The Indiana legislature made wise decisions for the forest this century when it passed the Classified Forest Act in 1921, eliminated patronage assignments and replaced them with tenured career personnel positions in the Department of Natural Resources in the 1940's and 1950's. More recently, the legislature has funded the DNR and Division of Forestry activities reasonable well over the past 40 years. This contrasts with the forest-blessed state of Michigan that, at a time when its much vaunted auto industry is sagging (10% unemployment for over a decade) has gutted its DNR and has given mostly lip service to encouraging forest landowners and forest industry. Indiana Department of Natural Resources Forestry Division has encouraged forest worker training through its Soren Erickson Training Program. Industry should encourage and assist in more training for workers, especially logging crews. This could result in a high level of forest management through more silviculturally and ecologically correct execution of timber harvesting.

Indiana still has not adequately staffed field positions nor provided one-on-one advice and assistance to its NIPF citizens. It is a legislative prerogative. The trend toward restrictive legislation concerning forestry activities could be devastating. However, a "Right to Practice Forestry Act" could keep the door open in this state for continued investment and development in the forest industry.

Purdue, the critical state institution involved specifically with forestry, has exhibited a declining forestry policy and activity over the past decade. This is a school of agriculture and state legislative prerogative.

 

11. Are there any industry level policies which should be adopted to encourage better or more forestry management?

Industry was generally apathetic about forest management for the first two-thirds of the 20th century. Even a minor attempt at ownership and rudimentary management, particularly after the passage of the Classified Forest Act in 1921, would have given some of the larger primary veneer and sawlog users an enormous edge, presuming they could survive the Great Depression, which many didn't.
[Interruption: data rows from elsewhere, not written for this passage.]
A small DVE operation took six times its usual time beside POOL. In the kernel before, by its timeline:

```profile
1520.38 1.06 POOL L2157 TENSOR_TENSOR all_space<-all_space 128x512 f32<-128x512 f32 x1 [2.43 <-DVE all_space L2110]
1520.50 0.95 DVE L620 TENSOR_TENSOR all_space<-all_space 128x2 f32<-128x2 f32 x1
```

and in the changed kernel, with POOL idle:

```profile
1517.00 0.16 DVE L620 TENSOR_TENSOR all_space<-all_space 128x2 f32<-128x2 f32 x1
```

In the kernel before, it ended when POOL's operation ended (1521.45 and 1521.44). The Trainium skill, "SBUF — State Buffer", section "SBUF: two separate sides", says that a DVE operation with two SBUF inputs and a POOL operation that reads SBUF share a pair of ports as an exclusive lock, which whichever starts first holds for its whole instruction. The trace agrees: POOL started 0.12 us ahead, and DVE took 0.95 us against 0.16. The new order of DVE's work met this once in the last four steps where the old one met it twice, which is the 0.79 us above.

Any substantial forest holdings at the end of the Depression would have been in demand during World War II. The depletion of the resource, which apparently bottomed out in the early 1930's and may have been reaccentuated during World War II and the Korean Conflict, finally began to be dealt with by industry after World War II. State and federal forestry departments emphasized forest management and the forestry schools filled up with ex-soldiers on the Gl Bill getting their education. It's possible that industry finally saw the light on a national level as we cut our way to the Pacific Ocean in the Northwest and as paper companies moved into the Deep South and established the second and third forest on worn out crop fields, leading the way in forest management. The trickle down theory worked and even Indiana's smaIlish fragmented primary forestry products industry decided forestry was good for its own health. Economics lead the way as it invariably does and Indiana industry forestry policy began a glacial change.

The policy that needs to be adopted is "more of the same, i.e., helping and encouraging the NIPF owners".

Lastly, industry, in cooperation with the Indiana Forestry and Woodland Owners Association and university and agency groups must work to influence the legislature:

A) To encourage and assist NIPF owners with forest management. The economic benefit to the landowner and sate economy is exponential through jobs, goods sent out of state and country and economic justification to keep the land in that most desirable condition, environmentally, which is forested.

B) To resist locking up vast tracts of forestland for single purpose usage.

C) To resist mandating forest practices. Economics and education will lead us to good forest management without a suffocating government mandate hanging over forest landowners' heads.

D) To pass a "Right to Practice Forestry Act".

E) To elevate Forestry on a par with manufacturing and agriculture as foundations of a strong Hoosier economy. The state, on a grand scale, can have the same experience as the private owner of productive forestland enjoys; periodic income for modest management input, recreation and aesthetic freedom, wildlife and, most importantly, clean air and water that only the forest can provide and protect.